-- Data records follows --

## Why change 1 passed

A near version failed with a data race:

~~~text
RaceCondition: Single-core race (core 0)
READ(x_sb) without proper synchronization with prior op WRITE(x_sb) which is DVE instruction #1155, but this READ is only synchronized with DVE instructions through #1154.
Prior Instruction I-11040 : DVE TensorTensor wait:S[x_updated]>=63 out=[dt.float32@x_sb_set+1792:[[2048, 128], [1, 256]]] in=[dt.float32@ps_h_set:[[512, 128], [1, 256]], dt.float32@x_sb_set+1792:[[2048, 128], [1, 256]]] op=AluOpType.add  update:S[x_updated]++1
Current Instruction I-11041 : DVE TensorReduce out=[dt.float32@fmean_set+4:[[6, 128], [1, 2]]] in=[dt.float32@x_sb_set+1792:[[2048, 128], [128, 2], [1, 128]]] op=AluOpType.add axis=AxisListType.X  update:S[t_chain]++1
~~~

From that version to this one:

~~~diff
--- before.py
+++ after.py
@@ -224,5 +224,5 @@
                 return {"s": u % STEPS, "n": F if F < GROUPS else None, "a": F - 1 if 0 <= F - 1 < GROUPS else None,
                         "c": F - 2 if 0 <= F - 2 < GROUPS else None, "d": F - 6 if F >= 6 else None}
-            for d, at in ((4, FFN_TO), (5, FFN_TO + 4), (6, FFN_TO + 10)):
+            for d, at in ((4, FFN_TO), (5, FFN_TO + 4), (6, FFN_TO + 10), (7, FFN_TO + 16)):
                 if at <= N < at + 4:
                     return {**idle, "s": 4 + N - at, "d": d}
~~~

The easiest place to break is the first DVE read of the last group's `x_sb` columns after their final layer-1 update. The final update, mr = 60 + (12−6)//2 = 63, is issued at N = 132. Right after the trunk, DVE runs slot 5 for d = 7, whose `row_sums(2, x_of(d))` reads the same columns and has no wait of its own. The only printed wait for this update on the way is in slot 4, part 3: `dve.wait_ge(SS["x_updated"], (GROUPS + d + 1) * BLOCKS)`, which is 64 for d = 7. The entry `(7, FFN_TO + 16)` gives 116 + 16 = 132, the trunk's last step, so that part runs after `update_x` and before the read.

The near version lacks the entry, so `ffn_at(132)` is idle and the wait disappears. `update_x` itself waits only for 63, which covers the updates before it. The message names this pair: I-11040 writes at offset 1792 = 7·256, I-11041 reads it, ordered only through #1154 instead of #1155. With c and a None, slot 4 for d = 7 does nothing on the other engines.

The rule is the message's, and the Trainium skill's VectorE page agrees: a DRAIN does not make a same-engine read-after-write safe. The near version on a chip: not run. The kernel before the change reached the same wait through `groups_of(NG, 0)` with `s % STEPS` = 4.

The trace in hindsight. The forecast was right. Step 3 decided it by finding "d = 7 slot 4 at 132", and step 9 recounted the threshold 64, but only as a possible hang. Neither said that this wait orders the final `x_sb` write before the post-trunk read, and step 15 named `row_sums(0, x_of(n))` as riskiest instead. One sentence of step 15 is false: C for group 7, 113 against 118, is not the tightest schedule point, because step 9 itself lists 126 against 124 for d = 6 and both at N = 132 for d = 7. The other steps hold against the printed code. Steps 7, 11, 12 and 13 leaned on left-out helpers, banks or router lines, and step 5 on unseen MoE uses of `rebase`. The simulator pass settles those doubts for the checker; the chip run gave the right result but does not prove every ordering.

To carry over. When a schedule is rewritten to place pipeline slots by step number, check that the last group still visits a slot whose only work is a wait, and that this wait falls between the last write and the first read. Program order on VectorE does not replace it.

-- Data records concluded --
-- Data records follows --

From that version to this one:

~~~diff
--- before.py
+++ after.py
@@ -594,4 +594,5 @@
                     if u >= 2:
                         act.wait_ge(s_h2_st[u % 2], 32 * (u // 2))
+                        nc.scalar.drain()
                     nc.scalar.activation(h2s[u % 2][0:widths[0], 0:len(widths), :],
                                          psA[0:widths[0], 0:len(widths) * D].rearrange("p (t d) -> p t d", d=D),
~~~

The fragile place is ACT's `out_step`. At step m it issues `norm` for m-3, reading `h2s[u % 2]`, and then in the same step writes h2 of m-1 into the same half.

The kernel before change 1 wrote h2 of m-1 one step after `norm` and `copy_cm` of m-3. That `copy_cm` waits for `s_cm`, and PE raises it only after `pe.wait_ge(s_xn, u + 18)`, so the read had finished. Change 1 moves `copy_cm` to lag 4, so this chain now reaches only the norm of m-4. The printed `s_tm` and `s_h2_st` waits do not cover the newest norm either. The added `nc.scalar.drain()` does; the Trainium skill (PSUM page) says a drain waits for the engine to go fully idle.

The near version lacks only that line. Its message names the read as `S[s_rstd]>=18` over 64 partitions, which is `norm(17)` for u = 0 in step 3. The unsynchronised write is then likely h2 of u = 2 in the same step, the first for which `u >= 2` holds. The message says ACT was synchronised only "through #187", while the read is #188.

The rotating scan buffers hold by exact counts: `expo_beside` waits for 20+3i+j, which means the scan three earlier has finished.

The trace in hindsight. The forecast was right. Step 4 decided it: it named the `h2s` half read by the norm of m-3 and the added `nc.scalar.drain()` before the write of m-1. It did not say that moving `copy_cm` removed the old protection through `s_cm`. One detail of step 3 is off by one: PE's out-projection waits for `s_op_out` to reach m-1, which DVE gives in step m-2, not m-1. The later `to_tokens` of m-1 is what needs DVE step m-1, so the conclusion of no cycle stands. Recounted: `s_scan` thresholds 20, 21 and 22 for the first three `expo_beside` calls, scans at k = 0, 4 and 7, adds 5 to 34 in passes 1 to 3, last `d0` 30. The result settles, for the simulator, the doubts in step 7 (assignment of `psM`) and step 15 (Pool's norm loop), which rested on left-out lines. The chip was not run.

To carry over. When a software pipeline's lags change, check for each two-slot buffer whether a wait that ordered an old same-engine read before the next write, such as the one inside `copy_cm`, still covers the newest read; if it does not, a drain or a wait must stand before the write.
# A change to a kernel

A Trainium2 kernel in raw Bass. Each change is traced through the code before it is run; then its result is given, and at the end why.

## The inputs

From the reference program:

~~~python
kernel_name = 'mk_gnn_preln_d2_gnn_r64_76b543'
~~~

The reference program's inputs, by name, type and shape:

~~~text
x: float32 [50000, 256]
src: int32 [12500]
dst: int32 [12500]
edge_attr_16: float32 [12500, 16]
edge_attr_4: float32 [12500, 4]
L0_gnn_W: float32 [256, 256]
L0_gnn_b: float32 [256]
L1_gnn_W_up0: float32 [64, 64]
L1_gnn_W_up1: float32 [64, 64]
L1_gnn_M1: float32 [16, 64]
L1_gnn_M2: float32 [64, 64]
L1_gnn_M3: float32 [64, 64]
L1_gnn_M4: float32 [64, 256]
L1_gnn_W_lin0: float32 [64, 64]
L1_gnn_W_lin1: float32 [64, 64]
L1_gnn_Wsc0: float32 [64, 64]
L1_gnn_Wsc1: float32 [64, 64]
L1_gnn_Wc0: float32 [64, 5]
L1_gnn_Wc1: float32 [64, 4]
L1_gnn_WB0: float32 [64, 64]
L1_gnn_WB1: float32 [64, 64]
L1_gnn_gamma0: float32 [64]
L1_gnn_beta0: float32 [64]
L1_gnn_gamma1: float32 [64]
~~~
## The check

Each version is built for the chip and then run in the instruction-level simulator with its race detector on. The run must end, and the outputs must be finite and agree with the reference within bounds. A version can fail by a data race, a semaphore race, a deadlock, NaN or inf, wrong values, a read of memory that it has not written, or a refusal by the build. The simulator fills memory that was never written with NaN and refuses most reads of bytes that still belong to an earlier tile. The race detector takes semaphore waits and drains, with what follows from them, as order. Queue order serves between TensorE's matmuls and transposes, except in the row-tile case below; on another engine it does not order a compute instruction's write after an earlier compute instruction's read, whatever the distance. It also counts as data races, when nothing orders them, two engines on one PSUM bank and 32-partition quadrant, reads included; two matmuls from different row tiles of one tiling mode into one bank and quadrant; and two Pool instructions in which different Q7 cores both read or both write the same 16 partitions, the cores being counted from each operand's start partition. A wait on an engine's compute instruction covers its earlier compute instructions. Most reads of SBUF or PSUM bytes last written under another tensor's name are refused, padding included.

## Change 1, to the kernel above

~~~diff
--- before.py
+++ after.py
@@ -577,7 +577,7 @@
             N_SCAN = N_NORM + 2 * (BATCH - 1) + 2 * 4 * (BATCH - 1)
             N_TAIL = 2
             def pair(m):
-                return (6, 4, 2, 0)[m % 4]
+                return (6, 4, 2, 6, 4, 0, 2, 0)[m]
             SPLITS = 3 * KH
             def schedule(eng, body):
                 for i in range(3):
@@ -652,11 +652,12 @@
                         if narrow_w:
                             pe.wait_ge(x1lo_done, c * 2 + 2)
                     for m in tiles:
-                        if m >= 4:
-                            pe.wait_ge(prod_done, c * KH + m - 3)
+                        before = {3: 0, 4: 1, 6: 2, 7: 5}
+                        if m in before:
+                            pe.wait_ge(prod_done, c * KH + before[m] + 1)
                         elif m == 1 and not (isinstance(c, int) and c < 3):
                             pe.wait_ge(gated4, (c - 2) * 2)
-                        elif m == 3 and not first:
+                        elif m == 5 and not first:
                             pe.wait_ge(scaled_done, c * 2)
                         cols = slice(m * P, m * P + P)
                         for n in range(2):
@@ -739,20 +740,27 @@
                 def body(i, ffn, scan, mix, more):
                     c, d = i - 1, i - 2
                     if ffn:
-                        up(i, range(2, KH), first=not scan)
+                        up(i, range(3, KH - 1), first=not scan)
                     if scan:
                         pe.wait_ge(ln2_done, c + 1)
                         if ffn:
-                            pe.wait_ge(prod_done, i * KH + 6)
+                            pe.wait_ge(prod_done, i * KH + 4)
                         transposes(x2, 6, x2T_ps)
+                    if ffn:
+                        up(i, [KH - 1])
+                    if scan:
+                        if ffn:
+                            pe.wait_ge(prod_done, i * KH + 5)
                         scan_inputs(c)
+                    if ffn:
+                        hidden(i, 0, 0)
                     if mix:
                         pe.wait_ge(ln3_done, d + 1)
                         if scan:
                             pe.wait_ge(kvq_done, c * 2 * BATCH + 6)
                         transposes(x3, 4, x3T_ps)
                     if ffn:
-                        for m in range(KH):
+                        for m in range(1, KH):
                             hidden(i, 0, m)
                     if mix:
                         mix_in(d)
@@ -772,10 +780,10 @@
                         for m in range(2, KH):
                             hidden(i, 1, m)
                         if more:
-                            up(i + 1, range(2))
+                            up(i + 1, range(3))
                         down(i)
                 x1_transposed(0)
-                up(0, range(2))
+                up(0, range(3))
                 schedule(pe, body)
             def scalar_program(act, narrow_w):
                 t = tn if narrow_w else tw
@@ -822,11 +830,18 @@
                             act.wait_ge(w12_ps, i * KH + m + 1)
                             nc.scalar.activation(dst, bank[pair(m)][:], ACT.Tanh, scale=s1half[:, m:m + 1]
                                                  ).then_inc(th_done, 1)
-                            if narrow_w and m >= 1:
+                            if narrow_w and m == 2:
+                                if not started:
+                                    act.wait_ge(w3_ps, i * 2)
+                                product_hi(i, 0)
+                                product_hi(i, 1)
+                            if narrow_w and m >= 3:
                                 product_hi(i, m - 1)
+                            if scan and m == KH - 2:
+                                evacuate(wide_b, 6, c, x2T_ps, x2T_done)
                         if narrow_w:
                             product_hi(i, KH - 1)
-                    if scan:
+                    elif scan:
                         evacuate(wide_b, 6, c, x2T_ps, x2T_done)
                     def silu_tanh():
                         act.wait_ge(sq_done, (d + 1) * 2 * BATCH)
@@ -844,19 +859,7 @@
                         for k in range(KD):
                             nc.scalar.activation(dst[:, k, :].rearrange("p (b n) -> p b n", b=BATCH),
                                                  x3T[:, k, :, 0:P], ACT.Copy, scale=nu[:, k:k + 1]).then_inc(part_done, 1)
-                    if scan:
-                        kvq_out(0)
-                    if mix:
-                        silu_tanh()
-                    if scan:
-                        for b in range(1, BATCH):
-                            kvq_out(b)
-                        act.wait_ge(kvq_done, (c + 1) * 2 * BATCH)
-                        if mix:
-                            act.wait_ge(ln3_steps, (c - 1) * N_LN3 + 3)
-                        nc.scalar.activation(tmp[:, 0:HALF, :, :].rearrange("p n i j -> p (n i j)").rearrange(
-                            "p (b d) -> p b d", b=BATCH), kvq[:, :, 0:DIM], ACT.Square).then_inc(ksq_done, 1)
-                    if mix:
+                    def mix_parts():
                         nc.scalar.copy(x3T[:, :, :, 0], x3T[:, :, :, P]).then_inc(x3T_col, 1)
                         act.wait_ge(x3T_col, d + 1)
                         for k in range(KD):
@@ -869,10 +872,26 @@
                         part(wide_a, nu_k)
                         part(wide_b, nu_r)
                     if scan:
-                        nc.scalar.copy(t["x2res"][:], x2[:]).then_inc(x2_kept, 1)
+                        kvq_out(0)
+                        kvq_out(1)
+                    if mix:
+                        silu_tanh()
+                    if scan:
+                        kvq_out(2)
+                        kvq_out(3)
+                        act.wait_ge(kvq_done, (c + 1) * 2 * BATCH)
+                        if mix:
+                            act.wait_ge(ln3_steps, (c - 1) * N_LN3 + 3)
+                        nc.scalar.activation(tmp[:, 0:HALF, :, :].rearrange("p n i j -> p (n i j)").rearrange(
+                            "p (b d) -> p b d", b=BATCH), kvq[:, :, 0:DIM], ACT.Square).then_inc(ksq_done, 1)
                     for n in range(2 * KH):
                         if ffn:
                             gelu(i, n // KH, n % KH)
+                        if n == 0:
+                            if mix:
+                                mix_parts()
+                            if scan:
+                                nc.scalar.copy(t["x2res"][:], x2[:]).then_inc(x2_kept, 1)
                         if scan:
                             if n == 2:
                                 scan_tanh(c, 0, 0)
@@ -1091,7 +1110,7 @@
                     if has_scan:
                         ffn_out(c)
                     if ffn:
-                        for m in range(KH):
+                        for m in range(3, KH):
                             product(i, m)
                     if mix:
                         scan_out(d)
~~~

-- Data records concluded --
-- Data records follows --

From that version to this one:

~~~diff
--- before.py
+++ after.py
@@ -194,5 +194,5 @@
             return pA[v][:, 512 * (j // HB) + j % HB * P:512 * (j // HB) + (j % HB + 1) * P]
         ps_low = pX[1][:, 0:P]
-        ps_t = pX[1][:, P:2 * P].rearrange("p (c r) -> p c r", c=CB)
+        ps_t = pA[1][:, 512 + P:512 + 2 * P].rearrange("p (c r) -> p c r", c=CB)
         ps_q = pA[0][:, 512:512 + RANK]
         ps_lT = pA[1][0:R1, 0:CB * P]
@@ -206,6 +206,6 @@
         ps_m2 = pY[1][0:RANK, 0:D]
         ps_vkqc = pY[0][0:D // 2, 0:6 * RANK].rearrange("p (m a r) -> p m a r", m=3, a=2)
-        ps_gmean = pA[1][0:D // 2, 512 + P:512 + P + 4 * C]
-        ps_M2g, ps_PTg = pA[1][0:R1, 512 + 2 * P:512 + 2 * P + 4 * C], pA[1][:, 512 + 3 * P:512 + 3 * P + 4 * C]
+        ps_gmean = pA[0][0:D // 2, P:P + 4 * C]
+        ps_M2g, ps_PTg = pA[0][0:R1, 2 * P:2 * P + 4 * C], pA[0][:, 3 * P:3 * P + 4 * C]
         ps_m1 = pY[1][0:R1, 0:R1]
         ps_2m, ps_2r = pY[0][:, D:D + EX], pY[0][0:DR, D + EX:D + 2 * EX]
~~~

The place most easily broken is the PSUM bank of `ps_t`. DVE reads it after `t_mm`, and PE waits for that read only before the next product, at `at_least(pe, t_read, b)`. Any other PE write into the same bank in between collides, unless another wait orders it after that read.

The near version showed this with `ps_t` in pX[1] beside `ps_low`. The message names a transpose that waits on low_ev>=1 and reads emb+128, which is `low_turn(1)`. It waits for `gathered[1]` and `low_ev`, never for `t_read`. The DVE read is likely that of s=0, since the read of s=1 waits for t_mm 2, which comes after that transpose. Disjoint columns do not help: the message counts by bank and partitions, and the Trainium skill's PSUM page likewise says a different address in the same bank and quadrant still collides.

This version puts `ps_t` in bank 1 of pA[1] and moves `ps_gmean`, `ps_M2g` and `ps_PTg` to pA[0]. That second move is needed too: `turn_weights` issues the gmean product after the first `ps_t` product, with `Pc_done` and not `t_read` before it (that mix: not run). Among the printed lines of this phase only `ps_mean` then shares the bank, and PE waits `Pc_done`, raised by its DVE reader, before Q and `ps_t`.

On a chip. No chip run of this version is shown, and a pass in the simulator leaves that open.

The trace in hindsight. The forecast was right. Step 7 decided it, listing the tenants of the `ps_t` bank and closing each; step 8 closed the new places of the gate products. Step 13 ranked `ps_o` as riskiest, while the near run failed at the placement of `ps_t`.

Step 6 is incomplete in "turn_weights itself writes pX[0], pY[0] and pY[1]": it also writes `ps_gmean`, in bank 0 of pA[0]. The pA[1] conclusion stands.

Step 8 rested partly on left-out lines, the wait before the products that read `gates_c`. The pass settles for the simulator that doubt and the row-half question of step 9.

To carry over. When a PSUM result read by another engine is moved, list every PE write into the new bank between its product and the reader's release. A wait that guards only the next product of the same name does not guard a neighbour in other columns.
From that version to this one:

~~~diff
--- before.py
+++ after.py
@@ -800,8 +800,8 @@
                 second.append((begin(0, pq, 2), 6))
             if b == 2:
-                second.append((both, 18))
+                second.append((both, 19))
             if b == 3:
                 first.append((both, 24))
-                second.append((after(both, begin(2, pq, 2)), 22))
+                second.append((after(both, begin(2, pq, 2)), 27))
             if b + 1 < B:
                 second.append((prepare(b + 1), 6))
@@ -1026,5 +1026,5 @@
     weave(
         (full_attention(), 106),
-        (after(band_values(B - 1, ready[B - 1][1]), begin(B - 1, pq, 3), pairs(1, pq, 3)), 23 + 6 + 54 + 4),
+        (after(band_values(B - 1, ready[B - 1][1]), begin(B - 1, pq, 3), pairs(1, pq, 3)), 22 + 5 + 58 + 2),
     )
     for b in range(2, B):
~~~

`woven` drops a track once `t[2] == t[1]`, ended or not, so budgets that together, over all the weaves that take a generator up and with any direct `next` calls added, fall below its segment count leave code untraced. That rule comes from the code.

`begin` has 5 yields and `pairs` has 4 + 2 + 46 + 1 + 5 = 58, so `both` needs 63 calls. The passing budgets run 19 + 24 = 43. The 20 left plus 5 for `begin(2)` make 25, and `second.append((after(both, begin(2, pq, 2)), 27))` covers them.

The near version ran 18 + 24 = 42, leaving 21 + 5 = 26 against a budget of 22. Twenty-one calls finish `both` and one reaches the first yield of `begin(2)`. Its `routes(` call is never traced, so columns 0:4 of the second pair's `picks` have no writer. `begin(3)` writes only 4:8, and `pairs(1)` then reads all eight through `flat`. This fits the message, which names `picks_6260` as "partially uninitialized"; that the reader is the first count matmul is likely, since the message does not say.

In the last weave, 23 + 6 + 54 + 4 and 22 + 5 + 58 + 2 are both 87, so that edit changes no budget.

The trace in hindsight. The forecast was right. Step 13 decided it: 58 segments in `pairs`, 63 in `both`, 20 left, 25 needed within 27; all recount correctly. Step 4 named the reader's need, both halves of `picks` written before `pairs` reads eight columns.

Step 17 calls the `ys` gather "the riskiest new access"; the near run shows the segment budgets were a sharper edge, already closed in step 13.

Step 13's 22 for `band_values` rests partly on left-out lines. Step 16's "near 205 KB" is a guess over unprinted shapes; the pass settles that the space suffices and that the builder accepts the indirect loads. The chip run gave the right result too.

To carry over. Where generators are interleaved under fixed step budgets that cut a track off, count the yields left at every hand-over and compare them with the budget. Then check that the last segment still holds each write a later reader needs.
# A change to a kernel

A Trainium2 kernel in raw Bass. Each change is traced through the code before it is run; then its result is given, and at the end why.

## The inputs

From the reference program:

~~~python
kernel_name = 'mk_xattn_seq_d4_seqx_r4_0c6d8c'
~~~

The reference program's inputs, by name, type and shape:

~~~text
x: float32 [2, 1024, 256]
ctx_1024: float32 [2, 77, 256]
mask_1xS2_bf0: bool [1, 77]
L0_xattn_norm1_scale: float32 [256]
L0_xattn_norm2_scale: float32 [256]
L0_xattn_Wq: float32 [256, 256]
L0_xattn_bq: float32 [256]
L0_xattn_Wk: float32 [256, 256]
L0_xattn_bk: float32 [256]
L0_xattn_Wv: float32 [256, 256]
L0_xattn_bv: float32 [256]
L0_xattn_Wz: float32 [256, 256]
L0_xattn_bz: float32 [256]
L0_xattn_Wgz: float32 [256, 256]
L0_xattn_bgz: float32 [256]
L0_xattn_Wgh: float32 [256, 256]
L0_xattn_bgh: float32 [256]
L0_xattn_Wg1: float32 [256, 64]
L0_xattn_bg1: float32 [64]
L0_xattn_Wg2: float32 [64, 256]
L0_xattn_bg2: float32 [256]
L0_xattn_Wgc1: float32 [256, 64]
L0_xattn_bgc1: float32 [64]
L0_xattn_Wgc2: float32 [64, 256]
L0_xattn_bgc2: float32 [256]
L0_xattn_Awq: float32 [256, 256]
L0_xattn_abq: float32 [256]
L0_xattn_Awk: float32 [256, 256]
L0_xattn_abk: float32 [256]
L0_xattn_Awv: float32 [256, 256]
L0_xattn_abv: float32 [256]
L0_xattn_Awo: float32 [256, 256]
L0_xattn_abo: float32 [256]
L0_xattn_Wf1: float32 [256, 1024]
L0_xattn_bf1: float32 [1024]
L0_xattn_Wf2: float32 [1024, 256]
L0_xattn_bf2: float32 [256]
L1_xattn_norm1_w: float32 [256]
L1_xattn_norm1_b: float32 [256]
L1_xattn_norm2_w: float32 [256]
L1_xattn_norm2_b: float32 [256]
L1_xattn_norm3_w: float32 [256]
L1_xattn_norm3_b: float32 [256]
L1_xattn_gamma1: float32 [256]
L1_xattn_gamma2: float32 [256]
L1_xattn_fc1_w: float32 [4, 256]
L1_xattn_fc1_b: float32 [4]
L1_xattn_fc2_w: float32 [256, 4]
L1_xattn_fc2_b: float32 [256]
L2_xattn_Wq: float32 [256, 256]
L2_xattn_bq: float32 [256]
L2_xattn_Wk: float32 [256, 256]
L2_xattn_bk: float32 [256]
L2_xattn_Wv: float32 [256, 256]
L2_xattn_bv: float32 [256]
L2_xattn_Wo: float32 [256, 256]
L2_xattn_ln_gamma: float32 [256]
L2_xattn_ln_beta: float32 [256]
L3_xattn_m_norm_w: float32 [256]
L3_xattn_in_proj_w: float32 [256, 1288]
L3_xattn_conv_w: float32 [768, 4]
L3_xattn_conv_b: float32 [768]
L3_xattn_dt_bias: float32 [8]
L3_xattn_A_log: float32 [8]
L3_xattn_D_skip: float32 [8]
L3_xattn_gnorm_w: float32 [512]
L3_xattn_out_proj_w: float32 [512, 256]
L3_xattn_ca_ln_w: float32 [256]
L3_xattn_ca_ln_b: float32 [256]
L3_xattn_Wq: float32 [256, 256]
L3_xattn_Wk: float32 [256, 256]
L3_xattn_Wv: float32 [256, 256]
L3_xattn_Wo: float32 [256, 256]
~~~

-- Data records concluded --

▶ [Task requirements]:
Your answer must consist solely of the lines above between the line holding "## Why change 1 passed" and the line holding "Prior Instruction I-11040", inclusive, copied exactly.

▶ [Exercise answer]:
## Why change 1 passed

A near version failed with a data race:

~~~text
RaceCondition: Single-core race (core 0)
READ(x_sb) without proper synchronization with prior op WRITE(x_sb) which is DVE instruction #1155, but this READ is only synchronized with DVE instructions through #1154.
Prior Instruction I-11040 : DVE TensorTensor wait:S[x_updated]>=63 out=[dt.float32@x_sb_set+1792:[[2048, 128], [1, 256]]] in=[dt.float32@ps_h_set:[[512, 128], [1, 256]], dt.float32@x_sb_set+1792:[[2048, 128], [1, 256]]] op=AluOpType.add  update:S[x_updated]++1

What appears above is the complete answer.